So far so good. This is already the third part in this series, and we have already made a lot of progress. The past articles explained how to think in code - by introducing functions. This article will probably be one of the most difficult in this series; here we'll touch something which is almost C-specific: the notion of pointers. C is a programming language which lives close to the assembly language, and in assembly languages you spend most of your time moving data around, but in order to do that you need to know where the data is located, hence its address in memory. And this is just what a pointer is. A pointer is an address in your computer's memory, nothing more, nothing less. But when you're working with C, you'll end up with the conclusion that pointers are everywhere. So, after conquering functions and pointers, we should be able to handle almost anything.
In this article, I will not present a 'fully functional program'. I will present small snippets between the text, but you are encouraged to fire up your editor and start experimenting. You will also see that I introduce some 'extras' which are not mentioned in the main title. I will, for example, also introduce structures, arrays, strings, … , because I want to see this series evolve into a practical tutorial, and not into a C textbook.
Two operators * and &
When handling pointers, you will encounter two 'extra' operators. These are * and &. It helps, when you look at code, that you read * as 'the value stored at this address', and & as 'the address of this variable'.
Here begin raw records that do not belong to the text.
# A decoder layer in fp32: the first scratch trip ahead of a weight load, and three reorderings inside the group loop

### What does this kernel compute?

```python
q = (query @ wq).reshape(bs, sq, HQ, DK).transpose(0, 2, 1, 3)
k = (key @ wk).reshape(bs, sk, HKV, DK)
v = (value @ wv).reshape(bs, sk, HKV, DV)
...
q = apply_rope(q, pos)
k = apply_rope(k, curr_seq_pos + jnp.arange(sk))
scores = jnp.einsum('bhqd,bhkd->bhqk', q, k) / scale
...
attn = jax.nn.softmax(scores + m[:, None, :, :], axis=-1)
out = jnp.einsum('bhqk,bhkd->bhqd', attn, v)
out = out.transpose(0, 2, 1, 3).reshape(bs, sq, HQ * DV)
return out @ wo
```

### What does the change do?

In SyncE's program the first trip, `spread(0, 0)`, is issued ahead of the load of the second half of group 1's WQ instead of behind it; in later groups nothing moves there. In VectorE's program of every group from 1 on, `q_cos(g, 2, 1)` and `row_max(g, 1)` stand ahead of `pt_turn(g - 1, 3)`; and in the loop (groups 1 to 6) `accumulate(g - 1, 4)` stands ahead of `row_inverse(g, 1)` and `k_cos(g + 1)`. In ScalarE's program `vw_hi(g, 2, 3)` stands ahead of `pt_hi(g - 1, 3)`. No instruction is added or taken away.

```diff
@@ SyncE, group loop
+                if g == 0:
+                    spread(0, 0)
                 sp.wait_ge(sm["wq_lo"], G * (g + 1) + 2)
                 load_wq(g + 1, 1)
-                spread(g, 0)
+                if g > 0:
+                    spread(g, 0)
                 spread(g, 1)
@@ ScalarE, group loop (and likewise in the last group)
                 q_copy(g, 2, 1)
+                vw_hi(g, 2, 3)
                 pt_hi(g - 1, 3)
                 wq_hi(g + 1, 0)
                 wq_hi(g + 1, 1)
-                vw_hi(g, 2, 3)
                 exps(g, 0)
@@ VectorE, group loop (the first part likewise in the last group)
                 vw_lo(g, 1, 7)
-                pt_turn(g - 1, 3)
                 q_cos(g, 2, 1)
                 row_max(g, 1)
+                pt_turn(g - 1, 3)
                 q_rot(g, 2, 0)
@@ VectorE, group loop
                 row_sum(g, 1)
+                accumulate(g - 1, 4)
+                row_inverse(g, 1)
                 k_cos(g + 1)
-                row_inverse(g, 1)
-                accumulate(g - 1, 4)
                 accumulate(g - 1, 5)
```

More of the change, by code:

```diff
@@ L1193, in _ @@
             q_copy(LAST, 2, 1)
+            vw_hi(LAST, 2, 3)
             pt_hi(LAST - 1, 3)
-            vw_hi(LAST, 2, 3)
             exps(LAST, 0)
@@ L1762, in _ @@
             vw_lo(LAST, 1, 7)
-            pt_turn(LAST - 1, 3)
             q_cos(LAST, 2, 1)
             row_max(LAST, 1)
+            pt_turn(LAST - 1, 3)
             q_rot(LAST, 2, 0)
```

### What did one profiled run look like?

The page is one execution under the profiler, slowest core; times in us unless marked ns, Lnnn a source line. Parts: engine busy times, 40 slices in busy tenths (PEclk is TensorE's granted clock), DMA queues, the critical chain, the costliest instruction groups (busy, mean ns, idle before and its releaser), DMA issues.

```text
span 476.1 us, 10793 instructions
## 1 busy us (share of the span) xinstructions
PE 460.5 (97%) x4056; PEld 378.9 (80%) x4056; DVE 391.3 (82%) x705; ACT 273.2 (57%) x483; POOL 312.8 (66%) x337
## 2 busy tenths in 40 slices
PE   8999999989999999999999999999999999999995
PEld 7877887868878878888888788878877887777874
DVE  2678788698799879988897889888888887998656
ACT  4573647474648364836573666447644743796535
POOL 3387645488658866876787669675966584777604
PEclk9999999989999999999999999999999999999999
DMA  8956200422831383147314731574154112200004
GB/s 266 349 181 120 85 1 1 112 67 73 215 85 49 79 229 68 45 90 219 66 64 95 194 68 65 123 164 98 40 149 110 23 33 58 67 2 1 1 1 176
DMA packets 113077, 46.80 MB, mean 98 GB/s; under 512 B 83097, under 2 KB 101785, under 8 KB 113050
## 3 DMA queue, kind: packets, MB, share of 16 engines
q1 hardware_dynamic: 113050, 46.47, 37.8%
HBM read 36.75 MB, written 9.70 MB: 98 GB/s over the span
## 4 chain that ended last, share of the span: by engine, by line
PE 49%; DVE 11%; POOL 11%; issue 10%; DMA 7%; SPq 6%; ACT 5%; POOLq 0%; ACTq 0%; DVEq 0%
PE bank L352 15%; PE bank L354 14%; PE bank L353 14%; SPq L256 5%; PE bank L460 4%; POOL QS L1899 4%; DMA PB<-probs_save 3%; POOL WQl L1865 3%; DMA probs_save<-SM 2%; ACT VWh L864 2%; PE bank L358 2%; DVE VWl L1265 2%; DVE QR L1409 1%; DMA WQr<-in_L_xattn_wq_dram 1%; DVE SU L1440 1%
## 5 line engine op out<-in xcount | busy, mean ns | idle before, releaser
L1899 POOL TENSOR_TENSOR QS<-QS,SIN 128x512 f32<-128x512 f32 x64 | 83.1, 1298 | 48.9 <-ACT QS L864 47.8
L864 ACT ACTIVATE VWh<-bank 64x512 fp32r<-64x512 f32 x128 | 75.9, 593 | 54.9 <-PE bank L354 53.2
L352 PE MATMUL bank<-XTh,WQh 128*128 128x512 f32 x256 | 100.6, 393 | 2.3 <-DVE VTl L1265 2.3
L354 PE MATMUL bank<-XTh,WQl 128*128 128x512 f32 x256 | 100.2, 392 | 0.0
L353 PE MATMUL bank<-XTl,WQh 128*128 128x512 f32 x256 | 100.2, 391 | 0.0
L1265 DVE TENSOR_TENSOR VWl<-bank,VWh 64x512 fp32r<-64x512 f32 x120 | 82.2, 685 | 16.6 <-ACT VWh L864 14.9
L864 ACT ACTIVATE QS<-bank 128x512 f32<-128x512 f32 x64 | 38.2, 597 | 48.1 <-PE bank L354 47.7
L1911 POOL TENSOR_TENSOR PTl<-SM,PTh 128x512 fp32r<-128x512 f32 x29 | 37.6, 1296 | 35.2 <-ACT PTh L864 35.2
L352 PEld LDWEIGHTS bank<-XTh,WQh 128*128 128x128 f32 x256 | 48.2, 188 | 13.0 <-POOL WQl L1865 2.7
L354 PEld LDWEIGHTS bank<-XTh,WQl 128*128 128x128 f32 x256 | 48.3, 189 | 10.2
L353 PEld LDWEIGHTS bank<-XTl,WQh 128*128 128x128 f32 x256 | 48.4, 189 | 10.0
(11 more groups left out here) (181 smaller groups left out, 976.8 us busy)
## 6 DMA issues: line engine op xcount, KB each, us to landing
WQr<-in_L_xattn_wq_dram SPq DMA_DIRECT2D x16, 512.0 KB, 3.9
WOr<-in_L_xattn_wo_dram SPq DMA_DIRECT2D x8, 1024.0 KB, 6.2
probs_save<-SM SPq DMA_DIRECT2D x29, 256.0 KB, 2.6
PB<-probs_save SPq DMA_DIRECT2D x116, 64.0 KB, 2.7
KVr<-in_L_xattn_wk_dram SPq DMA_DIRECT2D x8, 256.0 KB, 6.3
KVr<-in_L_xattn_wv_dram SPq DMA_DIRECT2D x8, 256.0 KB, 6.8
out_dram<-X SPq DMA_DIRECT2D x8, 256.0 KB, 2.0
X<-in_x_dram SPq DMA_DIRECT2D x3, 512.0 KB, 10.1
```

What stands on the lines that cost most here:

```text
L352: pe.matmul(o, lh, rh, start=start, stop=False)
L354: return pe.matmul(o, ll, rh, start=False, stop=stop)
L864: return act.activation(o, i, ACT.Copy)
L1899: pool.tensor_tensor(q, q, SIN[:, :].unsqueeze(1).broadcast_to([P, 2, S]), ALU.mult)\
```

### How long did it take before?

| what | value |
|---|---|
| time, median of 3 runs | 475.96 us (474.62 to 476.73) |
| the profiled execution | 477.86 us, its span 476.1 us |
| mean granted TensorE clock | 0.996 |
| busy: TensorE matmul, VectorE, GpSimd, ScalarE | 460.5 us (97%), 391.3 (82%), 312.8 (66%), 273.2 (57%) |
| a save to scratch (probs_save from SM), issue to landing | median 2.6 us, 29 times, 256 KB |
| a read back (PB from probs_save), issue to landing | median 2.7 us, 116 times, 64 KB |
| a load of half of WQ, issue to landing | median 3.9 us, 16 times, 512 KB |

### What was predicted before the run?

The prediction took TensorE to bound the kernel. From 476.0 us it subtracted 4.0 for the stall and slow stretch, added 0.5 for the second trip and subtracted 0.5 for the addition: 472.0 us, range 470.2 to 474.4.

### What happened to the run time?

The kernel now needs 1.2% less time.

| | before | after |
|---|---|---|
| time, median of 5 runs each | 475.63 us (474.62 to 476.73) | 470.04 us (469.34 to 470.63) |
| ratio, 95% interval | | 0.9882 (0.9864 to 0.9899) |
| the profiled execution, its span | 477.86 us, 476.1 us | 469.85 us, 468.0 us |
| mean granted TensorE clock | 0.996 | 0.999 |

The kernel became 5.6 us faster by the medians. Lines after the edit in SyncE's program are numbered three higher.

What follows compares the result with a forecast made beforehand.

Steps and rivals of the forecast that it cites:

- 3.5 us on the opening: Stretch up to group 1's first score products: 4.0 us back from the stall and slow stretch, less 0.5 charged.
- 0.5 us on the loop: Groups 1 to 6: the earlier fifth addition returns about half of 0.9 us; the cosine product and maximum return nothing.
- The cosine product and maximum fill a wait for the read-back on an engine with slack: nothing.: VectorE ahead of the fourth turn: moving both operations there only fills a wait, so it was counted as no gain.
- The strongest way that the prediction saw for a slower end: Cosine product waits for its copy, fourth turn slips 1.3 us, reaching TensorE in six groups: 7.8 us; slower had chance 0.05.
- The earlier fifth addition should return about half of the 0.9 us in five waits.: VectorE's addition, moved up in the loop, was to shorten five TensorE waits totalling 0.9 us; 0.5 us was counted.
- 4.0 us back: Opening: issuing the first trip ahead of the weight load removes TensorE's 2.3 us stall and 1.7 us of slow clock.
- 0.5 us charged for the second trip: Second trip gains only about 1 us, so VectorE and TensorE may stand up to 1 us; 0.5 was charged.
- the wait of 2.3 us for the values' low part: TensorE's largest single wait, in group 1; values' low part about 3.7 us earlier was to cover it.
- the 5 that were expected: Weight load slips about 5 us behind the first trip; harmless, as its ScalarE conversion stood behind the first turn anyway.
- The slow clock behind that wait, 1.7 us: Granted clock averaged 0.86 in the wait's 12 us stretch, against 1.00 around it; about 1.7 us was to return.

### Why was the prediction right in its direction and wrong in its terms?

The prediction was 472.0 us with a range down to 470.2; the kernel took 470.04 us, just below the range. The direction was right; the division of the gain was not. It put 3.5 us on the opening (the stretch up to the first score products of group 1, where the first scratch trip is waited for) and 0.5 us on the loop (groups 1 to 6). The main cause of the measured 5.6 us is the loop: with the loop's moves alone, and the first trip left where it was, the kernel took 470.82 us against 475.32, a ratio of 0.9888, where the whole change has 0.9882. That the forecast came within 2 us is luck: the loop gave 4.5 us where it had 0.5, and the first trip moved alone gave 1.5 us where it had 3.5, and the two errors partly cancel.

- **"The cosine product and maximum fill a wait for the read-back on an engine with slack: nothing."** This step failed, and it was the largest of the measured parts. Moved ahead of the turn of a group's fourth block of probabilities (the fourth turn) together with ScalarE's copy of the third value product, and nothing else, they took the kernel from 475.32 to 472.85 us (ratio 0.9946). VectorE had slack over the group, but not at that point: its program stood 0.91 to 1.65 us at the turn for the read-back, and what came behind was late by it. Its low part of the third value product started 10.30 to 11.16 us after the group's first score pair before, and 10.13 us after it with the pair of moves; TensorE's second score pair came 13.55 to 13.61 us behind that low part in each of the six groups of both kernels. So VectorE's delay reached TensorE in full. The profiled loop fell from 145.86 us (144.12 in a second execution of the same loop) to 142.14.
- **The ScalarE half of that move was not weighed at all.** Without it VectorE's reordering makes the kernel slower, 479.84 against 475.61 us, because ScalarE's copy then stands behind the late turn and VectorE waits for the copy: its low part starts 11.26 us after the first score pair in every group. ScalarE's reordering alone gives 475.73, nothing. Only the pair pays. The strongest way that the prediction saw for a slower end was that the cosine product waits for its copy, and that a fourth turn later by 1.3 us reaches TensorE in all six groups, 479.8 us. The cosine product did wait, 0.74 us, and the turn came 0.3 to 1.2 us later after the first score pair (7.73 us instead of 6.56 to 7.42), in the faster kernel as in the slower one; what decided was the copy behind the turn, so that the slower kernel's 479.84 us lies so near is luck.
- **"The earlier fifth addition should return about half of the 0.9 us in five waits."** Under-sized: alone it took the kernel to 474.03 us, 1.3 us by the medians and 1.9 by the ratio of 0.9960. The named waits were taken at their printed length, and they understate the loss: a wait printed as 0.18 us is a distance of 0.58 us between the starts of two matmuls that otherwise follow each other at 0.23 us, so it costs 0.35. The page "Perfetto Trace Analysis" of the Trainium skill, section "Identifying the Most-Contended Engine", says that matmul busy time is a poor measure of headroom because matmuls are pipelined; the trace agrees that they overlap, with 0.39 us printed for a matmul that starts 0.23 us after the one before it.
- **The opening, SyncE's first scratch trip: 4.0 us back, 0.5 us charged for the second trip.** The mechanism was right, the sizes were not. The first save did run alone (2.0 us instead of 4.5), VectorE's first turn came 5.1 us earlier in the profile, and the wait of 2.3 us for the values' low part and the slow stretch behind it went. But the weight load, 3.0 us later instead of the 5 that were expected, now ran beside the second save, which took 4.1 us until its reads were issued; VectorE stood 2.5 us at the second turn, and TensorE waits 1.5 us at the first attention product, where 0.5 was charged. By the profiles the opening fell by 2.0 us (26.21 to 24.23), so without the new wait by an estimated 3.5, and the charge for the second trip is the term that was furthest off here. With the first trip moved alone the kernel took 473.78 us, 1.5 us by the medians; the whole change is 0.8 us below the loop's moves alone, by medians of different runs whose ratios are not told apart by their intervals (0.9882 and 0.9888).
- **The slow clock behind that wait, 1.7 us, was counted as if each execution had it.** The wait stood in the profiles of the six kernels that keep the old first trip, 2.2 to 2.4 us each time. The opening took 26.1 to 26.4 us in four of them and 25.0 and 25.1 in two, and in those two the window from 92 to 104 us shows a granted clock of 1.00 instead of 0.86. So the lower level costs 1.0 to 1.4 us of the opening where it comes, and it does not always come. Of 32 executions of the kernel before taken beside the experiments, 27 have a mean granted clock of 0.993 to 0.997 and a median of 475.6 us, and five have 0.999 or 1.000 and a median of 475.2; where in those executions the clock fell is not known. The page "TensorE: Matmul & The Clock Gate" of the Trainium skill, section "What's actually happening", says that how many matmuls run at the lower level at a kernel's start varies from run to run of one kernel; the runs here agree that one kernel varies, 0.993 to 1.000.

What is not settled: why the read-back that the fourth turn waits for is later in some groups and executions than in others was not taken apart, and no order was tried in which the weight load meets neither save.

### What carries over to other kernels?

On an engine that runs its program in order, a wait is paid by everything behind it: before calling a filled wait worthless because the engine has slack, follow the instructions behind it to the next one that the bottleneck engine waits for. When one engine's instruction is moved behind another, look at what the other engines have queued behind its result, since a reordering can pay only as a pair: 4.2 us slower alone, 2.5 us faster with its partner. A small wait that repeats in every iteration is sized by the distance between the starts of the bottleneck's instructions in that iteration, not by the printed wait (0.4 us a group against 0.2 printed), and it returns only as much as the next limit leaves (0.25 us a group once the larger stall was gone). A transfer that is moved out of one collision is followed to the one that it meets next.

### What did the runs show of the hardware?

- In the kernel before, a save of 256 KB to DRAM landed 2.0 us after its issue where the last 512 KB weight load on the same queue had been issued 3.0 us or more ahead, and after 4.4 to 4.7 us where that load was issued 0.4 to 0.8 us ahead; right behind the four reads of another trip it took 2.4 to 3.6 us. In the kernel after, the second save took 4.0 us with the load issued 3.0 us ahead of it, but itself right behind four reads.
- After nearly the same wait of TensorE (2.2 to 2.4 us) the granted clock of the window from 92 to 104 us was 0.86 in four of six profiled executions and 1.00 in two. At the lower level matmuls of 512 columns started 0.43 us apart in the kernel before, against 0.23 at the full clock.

int anInt=5; int * anIntPointer=&anInt; printf("Address: %p Value: %d \n",&anInt, anInt); printf("Address of pointer: %p Address: %p Value: %d \n",&anIntPointer, anIntPointer, *anIntPointer); printf("Size of pointer: %d size of int: %d\n", sizeof(anIntPointer), sizeof(anInt));
Thus, we declare an integer and assign this integer the value 5, we declare a pointer (mind the extra *), and we let it point to the address of the previously declared integer. Next, we print the address of the integer, and the value of the integer. Then we print the address of the pointer, the value of the pointer (which is an address, the address of anInt), and the value the pointer points to. And to end, we print the size of the pointers and the size of the integer. This produces the following output:
Address: 0xbfc819d8 Value: 5 Address of pointer: 0xbfc819d4 Address: 0xbfc819d8 Value: 5 Size of pointer: 4 size of int: 4
Here we can see that both pointers and integers are 4 bytes large (which makes sense, since I'm on a 32-bit computer; if you run this on a 64-bit or a 16-bit computer, these values may vary). The address will be different on your system, but the fact that the address of the pointer and the address of the integer are only 4 bytes apart is not a coincidence; they are simply physically stored next to each other. In printf, we use p to print a pointer (in hexadecimal), s to print a string (for more information see man 3 printf). The sizeof() operator used in the printf statement returns the size of an element (in bytes).
Handling arrays
What is an array? An array is simply a list of variables of the same type. In this example, we declare an array of integers where we can store 5 integers. At this point, we also declare how many integers we want to put in there (in this case five). Here we initialize the array at declaration, but we could do it elsewhere in the program as well.
int anIntArray[5]={10,20,30,40,50}; printf("Address of array: %p\n", &anIntArray); printf("Size of array: %d\n",sizeof(anIntArray)); for(i=0;i<sizeof(anIntArray)/sizeof(int);i++)*{ printf("Index:%x Address:%p Value:%d Value: %d\n", i, &anIntArray[i], anIntArray[i], *(anIntArray+i));*}
This code produces the following output:
Address of array: 0xbf8b55d4*Size of array: 20* Index:0 Address:0xbf8b55d4 Value:10 Value: 10 * Index:1 Address:0xbf8b55d8 Value:20 Value: 20 * Index:2 Address:0xbf8b55dc Value:30 Value: 30 * Index:3 Address:0xbf8b55e0 Value:40 Value: 40 * Index:4 Address:0xbf8b55e4 Value:50 Value: 50
Now, what does this show us? The size of the array equals the number of elements times the size of each element (there is nothing extra stored). All elements are placed next to each other in memory (look at the memory addresses: they each differ by 4. By adding [i] after the array name, we can address an element of the array at index i. But, and here's some magic called 'pointer arithmetic', if we add 1 to an int pointer, the pointer is increased by 4 (the size of the integer) - not by one. So, we can address the array by using the subscript method ([i]), but also with some pointer arithmetic, and, in essence, the array we declared is just a pointer to memory - where several values of the same type are stored.